How to complete this task |
Where does the string "issues" appear in the records? Copy each line that holds it.

Data items |
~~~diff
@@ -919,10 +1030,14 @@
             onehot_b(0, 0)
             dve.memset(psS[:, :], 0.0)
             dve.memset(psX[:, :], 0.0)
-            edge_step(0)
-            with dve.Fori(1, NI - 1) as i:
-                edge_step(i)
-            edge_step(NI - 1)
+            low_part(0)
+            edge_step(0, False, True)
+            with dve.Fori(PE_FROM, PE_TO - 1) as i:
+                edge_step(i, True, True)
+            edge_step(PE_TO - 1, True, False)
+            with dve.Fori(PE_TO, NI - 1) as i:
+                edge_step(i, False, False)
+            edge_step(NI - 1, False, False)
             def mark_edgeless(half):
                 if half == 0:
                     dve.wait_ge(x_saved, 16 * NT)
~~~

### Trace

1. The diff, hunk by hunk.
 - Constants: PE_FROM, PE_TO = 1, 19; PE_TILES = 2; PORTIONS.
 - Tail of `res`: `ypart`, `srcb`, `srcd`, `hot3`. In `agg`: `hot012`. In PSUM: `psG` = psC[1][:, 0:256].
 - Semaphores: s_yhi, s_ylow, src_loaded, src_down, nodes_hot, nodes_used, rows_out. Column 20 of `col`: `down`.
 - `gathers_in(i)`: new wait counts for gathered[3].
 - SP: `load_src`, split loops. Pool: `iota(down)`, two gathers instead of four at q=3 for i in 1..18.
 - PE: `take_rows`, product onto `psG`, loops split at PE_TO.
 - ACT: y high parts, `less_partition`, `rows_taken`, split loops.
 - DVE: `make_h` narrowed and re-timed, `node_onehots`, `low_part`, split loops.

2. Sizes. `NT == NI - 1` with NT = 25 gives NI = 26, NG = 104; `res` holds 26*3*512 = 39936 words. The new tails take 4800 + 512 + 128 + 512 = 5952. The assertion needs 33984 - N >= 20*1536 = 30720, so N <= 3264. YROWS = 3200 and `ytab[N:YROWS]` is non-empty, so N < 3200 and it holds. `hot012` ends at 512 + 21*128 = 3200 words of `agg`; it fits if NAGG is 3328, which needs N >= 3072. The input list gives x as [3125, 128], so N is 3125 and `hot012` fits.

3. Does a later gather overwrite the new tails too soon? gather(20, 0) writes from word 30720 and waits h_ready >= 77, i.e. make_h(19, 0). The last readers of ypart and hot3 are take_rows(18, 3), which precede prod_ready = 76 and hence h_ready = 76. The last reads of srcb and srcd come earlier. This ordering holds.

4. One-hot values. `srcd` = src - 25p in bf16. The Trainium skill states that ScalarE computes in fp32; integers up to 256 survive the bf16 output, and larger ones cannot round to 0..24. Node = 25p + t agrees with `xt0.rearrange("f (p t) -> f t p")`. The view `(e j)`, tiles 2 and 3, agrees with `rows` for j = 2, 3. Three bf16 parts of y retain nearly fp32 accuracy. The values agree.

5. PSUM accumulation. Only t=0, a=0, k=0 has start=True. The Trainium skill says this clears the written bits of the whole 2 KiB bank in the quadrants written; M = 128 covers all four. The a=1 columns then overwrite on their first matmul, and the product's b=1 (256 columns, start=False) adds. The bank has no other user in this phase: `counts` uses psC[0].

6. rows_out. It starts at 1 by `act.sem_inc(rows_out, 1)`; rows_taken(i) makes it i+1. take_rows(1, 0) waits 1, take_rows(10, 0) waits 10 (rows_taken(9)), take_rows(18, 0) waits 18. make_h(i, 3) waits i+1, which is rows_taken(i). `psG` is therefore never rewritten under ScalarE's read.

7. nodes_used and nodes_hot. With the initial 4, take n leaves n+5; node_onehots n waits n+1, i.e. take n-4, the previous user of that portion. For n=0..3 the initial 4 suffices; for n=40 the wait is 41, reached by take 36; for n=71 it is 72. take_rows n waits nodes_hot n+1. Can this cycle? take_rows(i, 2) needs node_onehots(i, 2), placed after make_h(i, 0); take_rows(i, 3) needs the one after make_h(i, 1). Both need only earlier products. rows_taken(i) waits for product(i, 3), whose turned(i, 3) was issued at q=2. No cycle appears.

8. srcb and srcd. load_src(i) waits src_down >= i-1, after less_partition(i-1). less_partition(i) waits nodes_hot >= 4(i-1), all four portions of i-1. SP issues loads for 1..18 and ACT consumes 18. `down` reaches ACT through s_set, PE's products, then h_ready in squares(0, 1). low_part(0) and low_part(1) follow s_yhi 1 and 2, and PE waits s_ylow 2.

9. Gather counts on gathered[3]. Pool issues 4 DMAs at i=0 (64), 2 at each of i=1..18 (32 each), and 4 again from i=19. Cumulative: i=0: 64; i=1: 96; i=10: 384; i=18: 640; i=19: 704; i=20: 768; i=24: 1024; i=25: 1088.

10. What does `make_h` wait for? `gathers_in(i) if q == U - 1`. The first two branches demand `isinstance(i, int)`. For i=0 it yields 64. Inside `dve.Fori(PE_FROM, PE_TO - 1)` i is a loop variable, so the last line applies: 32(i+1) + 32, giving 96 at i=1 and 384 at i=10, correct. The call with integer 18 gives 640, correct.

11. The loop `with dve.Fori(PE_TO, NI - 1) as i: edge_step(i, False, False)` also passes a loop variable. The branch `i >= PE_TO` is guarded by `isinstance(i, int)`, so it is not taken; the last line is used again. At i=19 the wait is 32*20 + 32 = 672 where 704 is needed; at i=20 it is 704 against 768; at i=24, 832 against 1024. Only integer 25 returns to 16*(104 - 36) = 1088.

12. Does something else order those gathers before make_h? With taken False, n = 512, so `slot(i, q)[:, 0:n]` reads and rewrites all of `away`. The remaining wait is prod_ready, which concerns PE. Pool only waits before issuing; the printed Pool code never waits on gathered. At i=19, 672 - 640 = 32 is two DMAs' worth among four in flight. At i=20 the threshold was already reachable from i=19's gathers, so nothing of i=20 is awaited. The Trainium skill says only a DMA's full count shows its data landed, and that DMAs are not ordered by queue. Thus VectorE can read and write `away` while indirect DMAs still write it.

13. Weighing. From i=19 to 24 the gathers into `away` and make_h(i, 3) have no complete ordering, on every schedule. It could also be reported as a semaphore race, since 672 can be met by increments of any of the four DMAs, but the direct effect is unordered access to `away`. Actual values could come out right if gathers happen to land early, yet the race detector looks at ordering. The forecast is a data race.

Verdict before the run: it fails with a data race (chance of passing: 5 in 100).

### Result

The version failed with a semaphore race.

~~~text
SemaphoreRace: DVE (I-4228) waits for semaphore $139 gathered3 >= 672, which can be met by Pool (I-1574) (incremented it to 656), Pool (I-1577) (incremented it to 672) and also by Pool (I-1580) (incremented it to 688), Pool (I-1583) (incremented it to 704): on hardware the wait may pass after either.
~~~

Result of this exercise |
8. srcb and srcd. load_src(i) waits src_down >= i-1, after less_partition(i-1). less_partition(i) waits nodes_hot >= 4(i-1), all four portions of i-1. SP issues loads for 1..18 and ACT consumes 18. `down` reaches ACT through s_set, PE's products, then h_ready in squares(0, 1). low_part(0) and low_part(1) follow s_yhi 1 and 2, and PE waits s_ylow 2.
9. Gather counts on gathered[3]. Pool issues 4 DMAs at i=0 (64), 2 at each of i=1..18 (32 each), and 4 again from i=19. Cumulative: i=0: 64; i=1: 96; i=10: 384; i=18: 640; i=19: 704; i=20: 768; i=24: 1024; i=25: 1088.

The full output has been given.